In an announcement this week, the government has finally realised that it needs to strengthen its guidance to schools on careers information and advice. The new requirements are based on the Association of Employment and Learning Providers' (AELP) calls for better training provider access to schools and parents, which TES reported back in December.
It’s interesting how these announcements often coincide with ministerial appearances before Commons committees, and the new action was promised just as MPs were launching a new inquiry into the issue. The skills minister, Nick Boles, actually fielded questions from MPs, mostly about the wider apprenticeship reforms and the area reviews, but he accepted that growing apprenticeships requires a much greater awareness among teachers, parents and young people about the advantages that the flagship skills programme offers.
The government introduced legislation in 2011 requiring schools in England to offer independent and impartial advice to pupils about all post-16 education and training options including apprenticeships – a measure that AELP and others had long lobbied for. Statutory guidance for schools followed but the fact remains that only around 6 per cent of school leavers start an apprenticeship and this proportion hasn’t changed for years. We, therefore, called for that statutory guidance to be strengthened.
With all the other demands placed on them, it’s unrealistic to expect teachers to be experts on the merits of apprenticeships. However, in making its latest announcement, the government was right to highlight two major areas of concern. Firstly, ministers point to some schools currently unwilling to recommend apprenticeships or other technical and professional routes to any but the lowest-achieving pupils, effectively creating a two-tiered system of careers advice. Some schools are not providing information on the full range of options; for example, a school with a sixth form that chooses not to invite a local provider to speak to young people about the range of vocational routes that might be better suited to a young person’s long-term career goals.

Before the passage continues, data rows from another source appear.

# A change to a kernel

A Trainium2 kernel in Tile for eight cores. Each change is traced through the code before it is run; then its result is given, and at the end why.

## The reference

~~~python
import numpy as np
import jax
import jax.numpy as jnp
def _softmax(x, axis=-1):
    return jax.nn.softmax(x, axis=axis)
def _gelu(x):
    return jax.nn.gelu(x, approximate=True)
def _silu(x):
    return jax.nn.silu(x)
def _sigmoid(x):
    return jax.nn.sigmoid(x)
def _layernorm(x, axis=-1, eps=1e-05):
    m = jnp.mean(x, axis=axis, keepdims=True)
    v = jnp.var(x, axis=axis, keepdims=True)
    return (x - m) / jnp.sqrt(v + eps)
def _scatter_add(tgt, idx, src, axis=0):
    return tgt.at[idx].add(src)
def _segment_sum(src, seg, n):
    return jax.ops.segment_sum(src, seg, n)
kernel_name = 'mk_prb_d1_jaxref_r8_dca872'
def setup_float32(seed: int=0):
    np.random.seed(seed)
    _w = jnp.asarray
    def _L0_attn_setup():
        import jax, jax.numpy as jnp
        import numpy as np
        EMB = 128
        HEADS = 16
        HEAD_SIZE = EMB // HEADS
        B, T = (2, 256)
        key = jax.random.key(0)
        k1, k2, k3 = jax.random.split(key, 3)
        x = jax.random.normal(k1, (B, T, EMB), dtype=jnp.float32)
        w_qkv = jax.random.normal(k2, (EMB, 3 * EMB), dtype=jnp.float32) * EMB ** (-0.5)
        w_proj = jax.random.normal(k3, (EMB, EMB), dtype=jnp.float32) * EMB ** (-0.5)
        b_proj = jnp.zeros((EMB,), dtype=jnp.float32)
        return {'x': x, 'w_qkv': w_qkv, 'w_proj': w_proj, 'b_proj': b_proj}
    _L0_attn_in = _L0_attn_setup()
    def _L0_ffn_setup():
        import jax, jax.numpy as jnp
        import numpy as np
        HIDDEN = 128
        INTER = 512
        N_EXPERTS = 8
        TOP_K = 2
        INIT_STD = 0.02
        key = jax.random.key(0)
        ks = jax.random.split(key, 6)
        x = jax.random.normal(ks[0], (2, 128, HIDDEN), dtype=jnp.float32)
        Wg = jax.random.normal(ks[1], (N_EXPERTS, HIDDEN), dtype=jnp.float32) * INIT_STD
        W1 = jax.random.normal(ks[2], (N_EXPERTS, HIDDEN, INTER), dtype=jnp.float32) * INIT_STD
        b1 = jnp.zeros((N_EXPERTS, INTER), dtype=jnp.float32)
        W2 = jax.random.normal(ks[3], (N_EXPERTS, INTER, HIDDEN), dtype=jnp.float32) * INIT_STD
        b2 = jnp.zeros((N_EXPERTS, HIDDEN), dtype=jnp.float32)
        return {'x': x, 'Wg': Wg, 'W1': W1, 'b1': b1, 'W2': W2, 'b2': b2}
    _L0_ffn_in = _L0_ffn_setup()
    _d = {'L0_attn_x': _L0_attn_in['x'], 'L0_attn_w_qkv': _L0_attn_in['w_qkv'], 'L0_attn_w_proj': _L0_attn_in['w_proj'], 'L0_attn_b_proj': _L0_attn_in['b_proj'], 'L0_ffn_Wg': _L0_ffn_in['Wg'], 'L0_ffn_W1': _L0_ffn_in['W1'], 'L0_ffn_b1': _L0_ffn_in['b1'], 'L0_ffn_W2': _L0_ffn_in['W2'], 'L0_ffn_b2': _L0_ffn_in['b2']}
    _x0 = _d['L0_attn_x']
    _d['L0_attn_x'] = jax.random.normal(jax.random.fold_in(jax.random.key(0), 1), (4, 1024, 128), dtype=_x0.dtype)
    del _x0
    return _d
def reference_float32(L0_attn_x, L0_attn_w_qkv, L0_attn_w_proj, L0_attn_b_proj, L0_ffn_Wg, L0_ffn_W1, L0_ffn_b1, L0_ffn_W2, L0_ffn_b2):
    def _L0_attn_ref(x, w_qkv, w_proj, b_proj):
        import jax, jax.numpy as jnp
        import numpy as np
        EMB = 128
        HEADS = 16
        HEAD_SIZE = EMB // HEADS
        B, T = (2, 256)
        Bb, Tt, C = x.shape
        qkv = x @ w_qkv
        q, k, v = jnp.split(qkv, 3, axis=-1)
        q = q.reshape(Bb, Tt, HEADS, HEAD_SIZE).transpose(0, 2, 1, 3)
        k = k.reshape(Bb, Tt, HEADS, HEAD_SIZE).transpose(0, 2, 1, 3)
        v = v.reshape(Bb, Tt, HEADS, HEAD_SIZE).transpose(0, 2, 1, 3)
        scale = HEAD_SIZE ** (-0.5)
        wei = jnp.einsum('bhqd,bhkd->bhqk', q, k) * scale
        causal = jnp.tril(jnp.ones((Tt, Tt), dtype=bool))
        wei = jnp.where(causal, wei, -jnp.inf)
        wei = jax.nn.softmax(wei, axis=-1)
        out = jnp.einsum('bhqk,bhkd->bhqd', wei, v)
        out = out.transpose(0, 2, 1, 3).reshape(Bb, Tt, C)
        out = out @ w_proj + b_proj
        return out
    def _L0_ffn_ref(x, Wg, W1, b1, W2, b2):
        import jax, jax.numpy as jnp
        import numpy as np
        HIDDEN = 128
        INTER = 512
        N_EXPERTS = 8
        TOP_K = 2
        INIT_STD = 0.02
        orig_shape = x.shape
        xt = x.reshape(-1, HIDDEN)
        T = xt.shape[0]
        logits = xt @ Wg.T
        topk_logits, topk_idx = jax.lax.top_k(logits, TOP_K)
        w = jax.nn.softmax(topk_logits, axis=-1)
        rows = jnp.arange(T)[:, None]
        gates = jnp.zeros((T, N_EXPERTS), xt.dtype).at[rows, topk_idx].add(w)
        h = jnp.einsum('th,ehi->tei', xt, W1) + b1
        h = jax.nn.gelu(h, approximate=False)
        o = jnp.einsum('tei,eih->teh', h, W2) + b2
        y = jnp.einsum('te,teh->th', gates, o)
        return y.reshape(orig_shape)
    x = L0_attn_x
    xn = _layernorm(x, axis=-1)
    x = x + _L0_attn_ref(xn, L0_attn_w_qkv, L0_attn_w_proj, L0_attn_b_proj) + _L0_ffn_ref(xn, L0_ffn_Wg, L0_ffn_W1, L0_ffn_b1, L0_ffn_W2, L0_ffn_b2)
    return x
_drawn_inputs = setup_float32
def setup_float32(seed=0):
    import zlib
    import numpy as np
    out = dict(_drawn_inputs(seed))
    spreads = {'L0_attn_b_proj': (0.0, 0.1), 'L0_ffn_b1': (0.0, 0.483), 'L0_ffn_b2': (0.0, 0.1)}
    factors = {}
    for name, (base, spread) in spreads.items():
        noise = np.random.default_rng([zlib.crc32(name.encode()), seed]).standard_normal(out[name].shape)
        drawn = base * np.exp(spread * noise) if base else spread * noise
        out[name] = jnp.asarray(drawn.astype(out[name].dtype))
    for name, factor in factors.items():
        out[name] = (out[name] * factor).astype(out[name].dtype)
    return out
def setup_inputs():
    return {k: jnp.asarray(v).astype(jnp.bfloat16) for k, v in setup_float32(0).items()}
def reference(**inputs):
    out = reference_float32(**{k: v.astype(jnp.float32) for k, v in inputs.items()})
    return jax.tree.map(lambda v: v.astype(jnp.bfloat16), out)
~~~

We would go further and say that raising the participation age to 18 has unintentionally provided a further opportunity for schools with sixth forms to retain pupils who might be better served pursuing an alternative route. Many schools and some MPs have been heard to call this the raising of the school leaving age. This was one reason why we were the first to call for Ofsted to use its powers of inspection to check that schools were adhering to their statutory duties.
As schools can’t be fully expert on the range of post-16 opportunities, we have always said that they should invite people in who are, and this forms the crux of this week’s announcement. The government will legislate "at the earliest opportunity" so schools will be required to collaborate with colleges, university technical colleges and training providers to ensure that young people are aware of all the routes to higher skills and the workplace, including apprenticeships. AELP members work hard every day to support the schools in delivering the information our young people need to make their decisions. It is not always easy but training providers have the people on the ground that can work with schools and employers to raise the profile of vocational options that young people and their parents need.
Effective promotion of the different career choices means giving all providers of education and training access to students and parents. In fairness to schools, we need to support schools in managing this access and many training providers work with schools to provide resources such as careers fairs and work experience. Good relationships already exist between some schools and their local providers which should not be jeopardised and the new arrangements should not exclude smaller niche providers who are meeting skills priorities for the local area.
In our evidence to the MPs’ inquiry, we have said that the position for careers advice has in many ways deteriorated since the select committee last reported on the issue in 2013. While the latest announcement should improve matters at a local level, AELP still believes that England needs a comprehensive centrally run all-age careers guidance service instead of the constant revisiting of new initiatives. The market for providing information, advice and guidance is expanding, and it is about improving the delivery of a tailored solution to schools. However, the presence of a core national service will continue to be important.
The move towards a stronger set of requirements on schools to deliver high-quality, independent careers guidance is a step in the right direction. Giving education and training providers better access to all students is an important part of this process and I know that training providers will support schools in delivering what our young people need.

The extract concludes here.